3. Inspire you to be a more conscious consumer

For better or worse, maximalists tend to collect everything. Because clustercore is concerned with displaying your ever-growing collection, it asks you to consider whether each new purchase can go hand in hand with or enhance your existing selections.

If the answer isn’t clear or there’s a chance that the new item will take away the things you already treasure and display in your home, there’s no point in spending money on it. In this way, clustercore encourages more discretion when it comes to spending, which in itself can be deeply beneficial.

Finally, there is a big difference between collecting things for the sake of possession and thoughtfully displaying cherished treasures. When you eliminate or stop buying items that don’t really work for you, the things you really love will be more prominent in your home for you to enjoy.

4. It makes you curious and full of questions

One of the reasons maximalists collect is because they are filled with a sense of wonder and curiosity. This is true whether they are mesmerized by oddly shaped rocks, old watch faces, colorfully bound books or special items that might make you think twice. Showcase things in your home that evoke a genuine, “Wow!” will amaze you as long as they are within sight.

“Customers almost always comment on how they look everywhere [in my office], there’s something interesting to see and this helps their mind wander,” says licensed therapist Bonnie Scott, LPC, who decorates her space in a clustercore style. She adds that her groups of items and textures are also often great conversation starters for visitors.

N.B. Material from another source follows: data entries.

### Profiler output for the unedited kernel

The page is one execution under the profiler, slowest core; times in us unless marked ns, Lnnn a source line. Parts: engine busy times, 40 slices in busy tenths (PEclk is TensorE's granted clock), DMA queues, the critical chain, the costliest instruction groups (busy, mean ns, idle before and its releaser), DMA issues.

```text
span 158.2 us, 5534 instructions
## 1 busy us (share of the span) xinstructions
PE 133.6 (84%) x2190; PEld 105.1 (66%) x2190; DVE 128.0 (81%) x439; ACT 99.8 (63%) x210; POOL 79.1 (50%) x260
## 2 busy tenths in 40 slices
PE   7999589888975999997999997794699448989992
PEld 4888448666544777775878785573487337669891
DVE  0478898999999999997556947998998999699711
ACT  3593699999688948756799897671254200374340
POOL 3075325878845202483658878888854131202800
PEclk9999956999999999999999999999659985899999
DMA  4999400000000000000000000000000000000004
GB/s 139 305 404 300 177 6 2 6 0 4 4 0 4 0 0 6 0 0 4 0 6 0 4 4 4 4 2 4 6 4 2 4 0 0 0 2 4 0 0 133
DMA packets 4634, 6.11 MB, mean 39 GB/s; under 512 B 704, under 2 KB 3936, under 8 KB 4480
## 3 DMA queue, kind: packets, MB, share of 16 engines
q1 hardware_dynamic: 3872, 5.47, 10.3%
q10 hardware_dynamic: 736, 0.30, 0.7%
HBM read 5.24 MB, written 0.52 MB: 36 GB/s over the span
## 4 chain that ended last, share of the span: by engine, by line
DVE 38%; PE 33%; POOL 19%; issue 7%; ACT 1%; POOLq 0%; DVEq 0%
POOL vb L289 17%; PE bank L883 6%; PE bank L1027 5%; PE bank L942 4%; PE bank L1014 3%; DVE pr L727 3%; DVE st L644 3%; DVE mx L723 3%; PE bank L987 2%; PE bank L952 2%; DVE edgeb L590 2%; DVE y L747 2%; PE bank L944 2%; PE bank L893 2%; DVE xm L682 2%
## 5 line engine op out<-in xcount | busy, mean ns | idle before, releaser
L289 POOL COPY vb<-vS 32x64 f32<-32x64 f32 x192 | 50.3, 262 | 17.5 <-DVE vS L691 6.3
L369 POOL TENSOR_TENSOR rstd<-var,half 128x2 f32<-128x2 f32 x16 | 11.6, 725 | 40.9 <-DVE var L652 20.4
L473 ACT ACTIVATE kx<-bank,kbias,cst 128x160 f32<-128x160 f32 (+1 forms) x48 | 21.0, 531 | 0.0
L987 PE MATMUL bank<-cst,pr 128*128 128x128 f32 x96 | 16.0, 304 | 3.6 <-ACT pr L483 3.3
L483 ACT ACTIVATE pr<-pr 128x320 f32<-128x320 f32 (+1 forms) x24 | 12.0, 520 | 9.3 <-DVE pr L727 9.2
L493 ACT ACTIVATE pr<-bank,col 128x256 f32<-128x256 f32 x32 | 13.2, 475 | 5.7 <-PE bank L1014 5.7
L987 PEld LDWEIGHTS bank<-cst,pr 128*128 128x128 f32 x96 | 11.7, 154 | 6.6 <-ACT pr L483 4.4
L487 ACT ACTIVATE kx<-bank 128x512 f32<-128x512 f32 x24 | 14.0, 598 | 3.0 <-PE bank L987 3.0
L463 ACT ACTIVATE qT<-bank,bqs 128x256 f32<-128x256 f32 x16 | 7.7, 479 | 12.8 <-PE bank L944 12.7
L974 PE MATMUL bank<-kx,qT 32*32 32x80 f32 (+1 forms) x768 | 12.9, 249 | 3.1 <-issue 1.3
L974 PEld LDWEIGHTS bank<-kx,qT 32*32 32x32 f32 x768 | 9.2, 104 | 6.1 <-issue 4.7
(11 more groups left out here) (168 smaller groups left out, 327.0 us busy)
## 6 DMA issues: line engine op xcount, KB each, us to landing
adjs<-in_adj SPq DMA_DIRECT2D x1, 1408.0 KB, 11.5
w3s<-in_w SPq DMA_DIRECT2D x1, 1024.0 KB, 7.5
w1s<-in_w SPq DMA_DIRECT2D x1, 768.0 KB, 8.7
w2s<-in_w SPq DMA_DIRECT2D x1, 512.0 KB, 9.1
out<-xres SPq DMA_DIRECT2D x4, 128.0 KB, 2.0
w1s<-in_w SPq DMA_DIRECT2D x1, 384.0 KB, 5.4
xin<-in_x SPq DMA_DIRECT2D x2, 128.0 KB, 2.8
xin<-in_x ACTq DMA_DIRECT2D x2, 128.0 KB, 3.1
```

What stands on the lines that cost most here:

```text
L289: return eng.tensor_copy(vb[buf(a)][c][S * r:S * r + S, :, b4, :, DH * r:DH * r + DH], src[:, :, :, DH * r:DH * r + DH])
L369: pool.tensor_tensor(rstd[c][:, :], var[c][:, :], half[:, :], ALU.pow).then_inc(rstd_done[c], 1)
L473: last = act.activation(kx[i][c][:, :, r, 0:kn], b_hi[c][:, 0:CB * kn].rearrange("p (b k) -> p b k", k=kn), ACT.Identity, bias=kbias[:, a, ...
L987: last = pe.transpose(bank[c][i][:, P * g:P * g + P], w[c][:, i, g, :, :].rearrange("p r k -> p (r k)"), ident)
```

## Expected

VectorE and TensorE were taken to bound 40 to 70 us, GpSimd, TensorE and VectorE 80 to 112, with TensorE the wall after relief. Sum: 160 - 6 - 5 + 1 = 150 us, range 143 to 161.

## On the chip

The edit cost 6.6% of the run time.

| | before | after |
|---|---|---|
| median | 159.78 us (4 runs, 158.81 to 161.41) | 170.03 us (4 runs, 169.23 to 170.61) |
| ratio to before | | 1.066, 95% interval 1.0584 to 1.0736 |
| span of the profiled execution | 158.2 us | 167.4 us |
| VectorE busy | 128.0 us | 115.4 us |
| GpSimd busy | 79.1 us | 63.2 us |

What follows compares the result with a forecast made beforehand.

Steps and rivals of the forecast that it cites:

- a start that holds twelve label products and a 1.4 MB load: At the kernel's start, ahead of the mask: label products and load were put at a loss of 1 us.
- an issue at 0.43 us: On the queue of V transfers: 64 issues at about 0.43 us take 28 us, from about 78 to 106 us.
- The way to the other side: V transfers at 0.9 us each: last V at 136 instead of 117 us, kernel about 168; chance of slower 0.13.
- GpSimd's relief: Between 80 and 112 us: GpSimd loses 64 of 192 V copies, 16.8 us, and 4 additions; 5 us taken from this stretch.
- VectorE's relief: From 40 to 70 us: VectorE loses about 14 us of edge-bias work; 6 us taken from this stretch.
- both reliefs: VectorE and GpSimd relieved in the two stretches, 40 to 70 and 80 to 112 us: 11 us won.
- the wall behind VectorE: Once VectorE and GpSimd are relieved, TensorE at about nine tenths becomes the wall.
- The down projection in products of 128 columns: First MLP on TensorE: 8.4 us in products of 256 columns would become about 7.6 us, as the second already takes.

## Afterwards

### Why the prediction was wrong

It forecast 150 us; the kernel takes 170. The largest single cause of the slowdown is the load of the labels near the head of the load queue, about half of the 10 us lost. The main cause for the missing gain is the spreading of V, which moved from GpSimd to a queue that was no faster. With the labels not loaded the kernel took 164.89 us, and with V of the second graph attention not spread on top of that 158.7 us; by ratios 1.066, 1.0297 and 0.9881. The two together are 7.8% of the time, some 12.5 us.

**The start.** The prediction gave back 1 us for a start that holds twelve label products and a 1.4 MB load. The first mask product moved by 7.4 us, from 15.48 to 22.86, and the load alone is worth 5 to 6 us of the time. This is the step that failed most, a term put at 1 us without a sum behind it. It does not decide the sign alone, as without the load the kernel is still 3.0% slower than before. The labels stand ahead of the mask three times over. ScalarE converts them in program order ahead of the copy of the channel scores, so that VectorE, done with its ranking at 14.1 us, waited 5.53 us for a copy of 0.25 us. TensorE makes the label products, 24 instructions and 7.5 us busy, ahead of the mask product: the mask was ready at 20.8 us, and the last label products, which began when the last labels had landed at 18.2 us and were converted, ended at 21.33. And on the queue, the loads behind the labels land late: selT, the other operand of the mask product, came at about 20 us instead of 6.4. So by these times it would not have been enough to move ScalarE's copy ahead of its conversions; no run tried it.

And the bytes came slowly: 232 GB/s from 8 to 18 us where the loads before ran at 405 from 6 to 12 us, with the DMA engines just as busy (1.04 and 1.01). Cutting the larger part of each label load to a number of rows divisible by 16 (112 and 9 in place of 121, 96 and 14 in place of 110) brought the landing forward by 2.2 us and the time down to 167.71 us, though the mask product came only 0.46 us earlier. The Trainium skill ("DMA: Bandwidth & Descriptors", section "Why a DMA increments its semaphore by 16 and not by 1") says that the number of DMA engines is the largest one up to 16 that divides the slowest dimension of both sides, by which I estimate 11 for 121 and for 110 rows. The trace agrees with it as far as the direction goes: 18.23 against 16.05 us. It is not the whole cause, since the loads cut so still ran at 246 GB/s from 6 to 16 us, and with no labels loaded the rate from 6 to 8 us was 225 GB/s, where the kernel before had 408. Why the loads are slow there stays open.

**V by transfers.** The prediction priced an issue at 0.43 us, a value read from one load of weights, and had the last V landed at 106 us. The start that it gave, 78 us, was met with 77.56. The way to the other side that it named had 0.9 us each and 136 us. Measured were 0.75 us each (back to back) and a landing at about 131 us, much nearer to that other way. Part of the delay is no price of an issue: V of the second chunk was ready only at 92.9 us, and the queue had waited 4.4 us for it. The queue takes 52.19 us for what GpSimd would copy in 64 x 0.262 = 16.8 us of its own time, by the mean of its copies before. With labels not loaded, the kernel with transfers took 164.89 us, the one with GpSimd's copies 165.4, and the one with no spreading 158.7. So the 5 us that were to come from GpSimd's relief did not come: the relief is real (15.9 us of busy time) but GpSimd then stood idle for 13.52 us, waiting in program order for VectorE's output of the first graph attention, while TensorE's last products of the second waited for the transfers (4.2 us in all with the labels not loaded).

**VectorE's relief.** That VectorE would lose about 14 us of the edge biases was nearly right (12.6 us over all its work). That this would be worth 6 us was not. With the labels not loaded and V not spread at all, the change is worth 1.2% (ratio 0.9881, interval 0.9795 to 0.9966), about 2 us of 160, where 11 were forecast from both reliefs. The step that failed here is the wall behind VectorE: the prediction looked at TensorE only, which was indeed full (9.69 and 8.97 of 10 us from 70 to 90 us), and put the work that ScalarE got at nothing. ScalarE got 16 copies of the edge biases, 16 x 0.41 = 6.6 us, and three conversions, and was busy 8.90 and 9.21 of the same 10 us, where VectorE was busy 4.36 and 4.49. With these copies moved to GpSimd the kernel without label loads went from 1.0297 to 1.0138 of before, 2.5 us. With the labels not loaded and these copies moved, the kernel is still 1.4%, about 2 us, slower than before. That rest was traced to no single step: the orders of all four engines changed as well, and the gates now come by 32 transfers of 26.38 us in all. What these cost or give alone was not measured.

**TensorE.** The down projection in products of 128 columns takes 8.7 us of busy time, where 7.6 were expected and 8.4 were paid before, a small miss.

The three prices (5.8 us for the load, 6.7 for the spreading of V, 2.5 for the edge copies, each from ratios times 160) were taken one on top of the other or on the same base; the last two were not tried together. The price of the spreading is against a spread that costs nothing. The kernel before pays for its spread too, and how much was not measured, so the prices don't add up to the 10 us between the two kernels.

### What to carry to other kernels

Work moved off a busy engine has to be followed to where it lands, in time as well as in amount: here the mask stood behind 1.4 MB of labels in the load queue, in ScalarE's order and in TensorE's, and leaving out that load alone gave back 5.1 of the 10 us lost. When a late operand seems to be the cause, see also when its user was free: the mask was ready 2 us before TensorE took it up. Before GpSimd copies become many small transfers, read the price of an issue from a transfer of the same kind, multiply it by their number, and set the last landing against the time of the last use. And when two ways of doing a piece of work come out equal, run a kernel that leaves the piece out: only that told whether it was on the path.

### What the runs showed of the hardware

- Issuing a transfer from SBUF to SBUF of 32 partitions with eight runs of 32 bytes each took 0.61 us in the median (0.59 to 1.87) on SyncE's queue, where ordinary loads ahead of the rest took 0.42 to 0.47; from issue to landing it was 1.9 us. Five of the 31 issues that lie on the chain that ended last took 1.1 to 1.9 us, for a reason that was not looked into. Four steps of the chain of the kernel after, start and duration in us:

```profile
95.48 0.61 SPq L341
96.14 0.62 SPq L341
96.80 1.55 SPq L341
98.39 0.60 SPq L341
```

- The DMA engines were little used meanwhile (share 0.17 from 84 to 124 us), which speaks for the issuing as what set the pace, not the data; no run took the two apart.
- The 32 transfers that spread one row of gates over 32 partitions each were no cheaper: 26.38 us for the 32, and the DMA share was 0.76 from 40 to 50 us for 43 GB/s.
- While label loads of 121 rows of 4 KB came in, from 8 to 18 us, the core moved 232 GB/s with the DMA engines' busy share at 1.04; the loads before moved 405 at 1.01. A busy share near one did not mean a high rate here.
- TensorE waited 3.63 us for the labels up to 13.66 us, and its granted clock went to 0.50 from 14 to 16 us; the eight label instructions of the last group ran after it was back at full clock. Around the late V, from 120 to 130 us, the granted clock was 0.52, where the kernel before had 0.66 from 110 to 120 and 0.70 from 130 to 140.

5. It allows you to be yourself

At the heart of clustercore is the idea of ​​creating designer clusters, however Friend found suitable. And while giving you the license to express yourself, design trends also have the power to promote creativity and comfort—both of which support moments of happiness and good mental health, says Scott. .

“The carefully curated minimalist space that we consider a long-standing aspiration is great for people who want that style and who are comfortable with it,” says Scott. “But for those who aren’t like us, the pressure to keep that perfect [can be] overwhelming and limited.” Conversely, a style that encourages you to fill your space with items you love can feel incredibly liberating.